» **Work instructions**:
Of the lines below, write out exactly those from the line with "7. Token numbering." through the line with "rows and unique.", both included, and skip the rest.
━━ Data listing ━━
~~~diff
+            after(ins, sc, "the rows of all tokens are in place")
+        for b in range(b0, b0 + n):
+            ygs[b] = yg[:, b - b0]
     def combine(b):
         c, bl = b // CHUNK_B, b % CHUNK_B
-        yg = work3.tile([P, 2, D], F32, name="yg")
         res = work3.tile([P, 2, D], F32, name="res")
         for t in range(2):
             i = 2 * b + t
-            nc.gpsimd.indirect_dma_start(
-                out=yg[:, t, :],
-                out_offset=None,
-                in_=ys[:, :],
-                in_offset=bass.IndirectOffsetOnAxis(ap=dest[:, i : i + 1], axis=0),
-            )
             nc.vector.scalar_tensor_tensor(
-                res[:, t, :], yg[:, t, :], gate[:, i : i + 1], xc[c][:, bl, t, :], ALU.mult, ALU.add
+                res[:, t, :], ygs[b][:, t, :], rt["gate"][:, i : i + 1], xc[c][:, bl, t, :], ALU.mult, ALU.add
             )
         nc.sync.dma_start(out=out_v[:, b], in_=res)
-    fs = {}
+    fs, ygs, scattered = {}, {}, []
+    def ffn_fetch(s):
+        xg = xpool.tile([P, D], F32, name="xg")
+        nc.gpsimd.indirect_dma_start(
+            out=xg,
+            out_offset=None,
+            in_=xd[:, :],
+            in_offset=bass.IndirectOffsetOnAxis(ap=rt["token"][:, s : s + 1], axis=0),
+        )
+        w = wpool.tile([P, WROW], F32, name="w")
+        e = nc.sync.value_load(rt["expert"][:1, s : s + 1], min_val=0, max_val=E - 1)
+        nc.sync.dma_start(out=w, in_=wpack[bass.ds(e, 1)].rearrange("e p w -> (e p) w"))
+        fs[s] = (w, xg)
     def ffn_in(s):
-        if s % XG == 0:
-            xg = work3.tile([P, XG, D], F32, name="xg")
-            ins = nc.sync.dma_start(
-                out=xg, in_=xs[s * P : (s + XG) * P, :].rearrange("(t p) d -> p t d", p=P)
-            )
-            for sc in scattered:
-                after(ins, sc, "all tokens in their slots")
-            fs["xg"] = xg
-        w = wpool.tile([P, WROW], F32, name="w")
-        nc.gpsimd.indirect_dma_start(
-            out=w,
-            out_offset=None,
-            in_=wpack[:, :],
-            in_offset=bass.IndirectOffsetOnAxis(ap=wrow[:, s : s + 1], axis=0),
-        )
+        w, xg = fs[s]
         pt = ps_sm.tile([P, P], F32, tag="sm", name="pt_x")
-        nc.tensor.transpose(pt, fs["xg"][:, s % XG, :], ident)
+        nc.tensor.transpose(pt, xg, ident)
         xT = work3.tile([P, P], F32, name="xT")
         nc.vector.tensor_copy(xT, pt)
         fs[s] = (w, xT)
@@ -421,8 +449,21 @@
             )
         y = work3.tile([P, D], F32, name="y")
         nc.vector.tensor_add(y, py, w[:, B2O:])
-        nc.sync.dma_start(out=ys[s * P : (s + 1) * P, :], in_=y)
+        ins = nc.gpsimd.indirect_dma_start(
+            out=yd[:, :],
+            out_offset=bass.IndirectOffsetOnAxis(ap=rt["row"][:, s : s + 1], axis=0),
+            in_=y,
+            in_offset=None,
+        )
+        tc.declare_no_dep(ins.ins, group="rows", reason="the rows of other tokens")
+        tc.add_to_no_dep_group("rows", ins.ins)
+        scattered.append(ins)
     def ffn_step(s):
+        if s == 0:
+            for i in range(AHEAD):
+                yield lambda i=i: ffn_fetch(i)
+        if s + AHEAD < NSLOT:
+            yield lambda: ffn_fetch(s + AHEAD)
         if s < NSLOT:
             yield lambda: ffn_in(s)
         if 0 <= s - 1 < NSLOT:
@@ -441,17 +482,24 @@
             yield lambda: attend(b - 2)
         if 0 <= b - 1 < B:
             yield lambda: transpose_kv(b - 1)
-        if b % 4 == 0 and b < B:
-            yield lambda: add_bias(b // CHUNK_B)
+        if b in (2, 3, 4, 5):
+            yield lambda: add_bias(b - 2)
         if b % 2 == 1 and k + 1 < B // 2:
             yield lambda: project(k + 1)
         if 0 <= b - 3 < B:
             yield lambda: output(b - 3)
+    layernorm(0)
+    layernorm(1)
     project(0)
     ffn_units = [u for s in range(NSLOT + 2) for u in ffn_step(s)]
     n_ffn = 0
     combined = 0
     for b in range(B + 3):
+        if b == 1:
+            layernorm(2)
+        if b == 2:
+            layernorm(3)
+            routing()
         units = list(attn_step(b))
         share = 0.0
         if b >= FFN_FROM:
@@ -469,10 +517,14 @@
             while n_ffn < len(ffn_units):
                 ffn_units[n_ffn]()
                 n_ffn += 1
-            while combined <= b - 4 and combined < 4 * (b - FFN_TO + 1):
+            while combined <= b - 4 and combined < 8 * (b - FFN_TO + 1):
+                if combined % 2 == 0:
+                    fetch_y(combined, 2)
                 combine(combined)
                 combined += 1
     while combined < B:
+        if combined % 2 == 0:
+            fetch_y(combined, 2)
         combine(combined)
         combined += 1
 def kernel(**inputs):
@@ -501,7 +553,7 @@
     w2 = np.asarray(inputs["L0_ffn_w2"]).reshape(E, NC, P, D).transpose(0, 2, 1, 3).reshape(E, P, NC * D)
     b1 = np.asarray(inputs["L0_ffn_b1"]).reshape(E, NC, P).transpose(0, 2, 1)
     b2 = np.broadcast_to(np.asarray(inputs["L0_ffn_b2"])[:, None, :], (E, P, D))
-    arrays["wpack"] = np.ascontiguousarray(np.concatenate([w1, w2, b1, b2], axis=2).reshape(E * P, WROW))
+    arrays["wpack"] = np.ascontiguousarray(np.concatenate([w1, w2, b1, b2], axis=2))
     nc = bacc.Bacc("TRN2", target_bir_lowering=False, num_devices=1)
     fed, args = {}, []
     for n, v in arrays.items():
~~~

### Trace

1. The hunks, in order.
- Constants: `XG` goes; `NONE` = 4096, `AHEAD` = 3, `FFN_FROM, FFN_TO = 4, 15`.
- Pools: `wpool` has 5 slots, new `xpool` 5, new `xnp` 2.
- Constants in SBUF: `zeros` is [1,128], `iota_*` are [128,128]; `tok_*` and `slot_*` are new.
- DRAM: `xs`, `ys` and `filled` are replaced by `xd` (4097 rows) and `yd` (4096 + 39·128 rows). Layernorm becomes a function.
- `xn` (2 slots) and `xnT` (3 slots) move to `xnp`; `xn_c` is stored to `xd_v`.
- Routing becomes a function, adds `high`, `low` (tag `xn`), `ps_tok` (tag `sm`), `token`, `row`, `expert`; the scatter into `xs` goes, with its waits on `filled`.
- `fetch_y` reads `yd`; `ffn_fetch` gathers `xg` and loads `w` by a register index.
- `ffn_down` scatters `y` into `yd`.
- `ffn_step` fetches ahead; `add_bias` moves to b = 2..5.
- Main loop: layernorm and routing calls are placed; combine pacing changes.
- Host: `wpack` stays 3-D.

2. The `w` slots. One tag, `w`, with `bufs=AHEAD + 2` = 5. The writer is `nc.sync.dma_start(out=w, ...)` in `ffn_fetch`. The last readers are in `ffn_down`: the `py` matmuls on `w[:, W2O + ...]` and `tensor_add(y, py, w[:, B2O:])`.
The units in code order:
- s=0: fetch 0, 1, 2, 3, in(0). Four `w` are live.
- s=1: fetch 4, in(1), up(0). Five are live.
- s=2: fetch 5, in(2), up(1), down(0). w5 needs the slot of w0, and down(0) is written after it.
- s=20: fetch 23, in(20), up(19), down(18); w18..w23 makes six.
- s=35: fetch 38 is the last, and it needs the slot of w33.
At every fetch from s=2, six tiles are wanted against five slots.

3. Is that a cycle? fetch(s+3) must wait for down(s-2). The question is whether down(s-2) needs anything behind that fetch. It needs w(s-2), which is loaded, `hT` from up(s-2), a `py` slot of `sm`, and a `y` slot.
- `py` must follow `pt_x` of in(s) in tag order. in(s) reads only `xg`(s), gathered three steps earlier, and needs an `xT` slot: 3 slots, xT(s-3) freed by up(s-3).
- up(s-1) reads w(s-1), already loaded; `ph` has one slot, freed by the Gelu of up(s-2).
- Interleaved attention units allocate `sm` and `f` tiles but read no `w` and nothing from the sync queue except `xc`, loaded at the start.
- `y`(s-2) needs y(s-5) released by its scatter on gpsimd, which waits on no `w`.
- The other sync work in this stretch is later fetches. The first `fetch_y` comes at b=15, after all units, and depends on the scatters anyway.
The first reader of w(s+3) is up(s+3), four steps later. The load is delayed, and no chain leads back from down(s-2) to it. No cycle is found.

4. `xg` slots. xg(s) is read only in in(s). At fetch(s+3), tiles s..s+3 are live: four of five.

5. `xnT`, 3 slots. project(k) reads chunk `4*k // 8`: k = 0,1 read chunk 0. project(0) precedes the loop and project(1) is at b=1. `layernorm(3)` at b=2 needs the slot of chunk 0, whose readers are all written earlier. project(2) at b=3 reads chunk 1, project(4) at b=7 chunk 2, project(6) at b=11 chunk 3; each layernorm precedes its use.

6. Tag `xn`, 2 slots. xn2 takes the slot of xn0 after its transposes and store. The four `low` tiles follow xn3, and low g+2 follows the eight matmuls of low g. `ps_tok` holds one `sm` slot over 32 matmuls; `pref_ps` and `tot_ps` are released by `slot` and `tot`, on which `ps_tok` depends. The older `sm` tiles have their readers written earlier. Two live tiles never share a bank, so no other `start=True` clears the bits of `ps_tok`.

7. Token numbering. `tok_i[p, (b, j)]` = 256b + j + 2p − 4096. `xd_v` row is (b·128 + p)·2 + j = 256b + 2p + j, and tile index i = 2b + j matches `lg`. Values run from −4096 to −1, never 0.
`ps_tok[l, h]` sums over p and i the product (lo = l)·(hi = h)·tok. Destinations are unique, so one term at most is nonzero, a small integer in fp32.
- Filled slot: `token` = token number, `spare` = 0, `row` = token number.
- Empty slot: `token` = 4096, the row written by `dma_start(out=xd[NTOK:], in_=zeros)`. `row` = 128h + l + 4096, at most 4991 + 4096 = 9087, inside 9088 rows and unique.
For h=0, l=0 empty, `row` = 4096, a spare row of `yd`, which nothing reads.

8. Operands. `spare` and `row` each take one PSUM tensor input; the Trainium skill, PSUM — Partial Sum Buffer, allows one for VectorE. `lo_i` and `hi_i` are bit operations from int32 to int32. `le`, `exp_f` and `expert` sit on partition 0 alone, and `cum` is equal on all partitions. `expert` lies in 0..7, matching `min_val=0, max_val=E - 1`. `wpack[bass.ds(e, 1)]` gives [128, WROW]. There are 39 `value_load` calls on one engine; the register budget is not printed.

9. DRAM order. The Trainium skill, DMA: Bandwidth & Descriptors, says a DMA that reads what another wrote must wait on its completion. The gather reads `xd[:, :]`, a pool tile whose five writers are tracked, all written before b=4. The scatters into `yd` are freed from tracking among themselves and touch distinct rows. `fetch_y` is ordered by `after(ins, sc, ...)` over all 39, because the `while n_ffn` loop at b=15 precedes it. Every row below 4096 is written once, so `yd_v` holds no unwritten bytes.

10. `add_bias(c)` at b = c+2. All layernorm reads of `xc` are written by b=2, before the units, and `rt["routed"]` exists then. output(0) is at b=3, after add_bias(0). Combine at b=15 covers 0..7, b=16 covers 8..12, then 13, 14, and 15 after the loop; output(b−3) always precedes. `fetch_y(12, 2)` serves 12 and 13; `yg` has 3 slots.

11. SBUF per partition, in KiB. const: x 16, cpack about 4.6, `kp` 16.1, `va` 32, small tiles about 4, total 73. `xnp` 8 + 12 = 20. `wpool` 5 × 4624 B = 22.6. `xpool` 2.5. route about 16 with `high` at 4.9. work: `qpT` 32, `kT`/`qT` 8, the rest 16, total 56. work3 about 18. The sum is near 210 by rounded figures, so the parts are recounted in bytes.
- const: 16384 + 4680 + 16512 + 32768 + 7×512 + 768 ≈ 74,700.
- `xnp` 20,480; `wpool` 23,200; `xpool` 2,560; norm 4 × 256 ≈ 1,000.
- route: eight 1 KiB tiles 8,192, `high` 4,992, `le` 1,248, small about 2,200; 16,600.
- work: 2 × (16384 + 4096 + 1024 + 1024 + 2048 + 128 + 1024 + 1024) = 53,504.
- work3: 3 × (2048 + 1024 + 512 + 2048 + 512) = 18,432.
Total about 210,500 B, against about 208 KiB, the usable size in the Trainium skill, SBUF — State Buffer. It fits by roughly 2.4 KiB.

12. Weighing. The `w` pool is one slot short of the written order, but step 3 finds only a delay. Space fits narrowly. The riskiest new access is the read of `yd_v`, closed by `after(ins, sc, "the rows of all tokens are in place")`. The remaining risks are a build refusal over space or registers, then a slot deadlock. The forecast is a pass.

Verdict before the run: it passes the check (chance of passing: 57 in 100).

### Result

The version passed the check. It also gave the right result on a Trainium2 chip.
━━━
» **Your solution**:
7. Token numbering. `tok_i[p, (b, j)]` = 256b + j + 2p − 4096. `xd_v` row is (b·128 + p)·2 + j = 256b + 2p + j, and tile index i = 2b + j matches `lg`. Values run from −4096 to −1, never 0.
`ps_tok[l, h]` sums over p and i the product (lo = l)·(hi = h)·tok. Destinations are unique, so one term at most is nonzero, a small integer in fp32.
- Filled slot: `token` = token number, `spare` = 0, `row` = token number.
- Empty slot: `token` = 4096, the row written by `dma_start(out=xd[NTOK:], in_=zeros)`. `row` = 128h + l + 4096, at most 4991 + 4096 = 9087, inside 9088 rows and unique.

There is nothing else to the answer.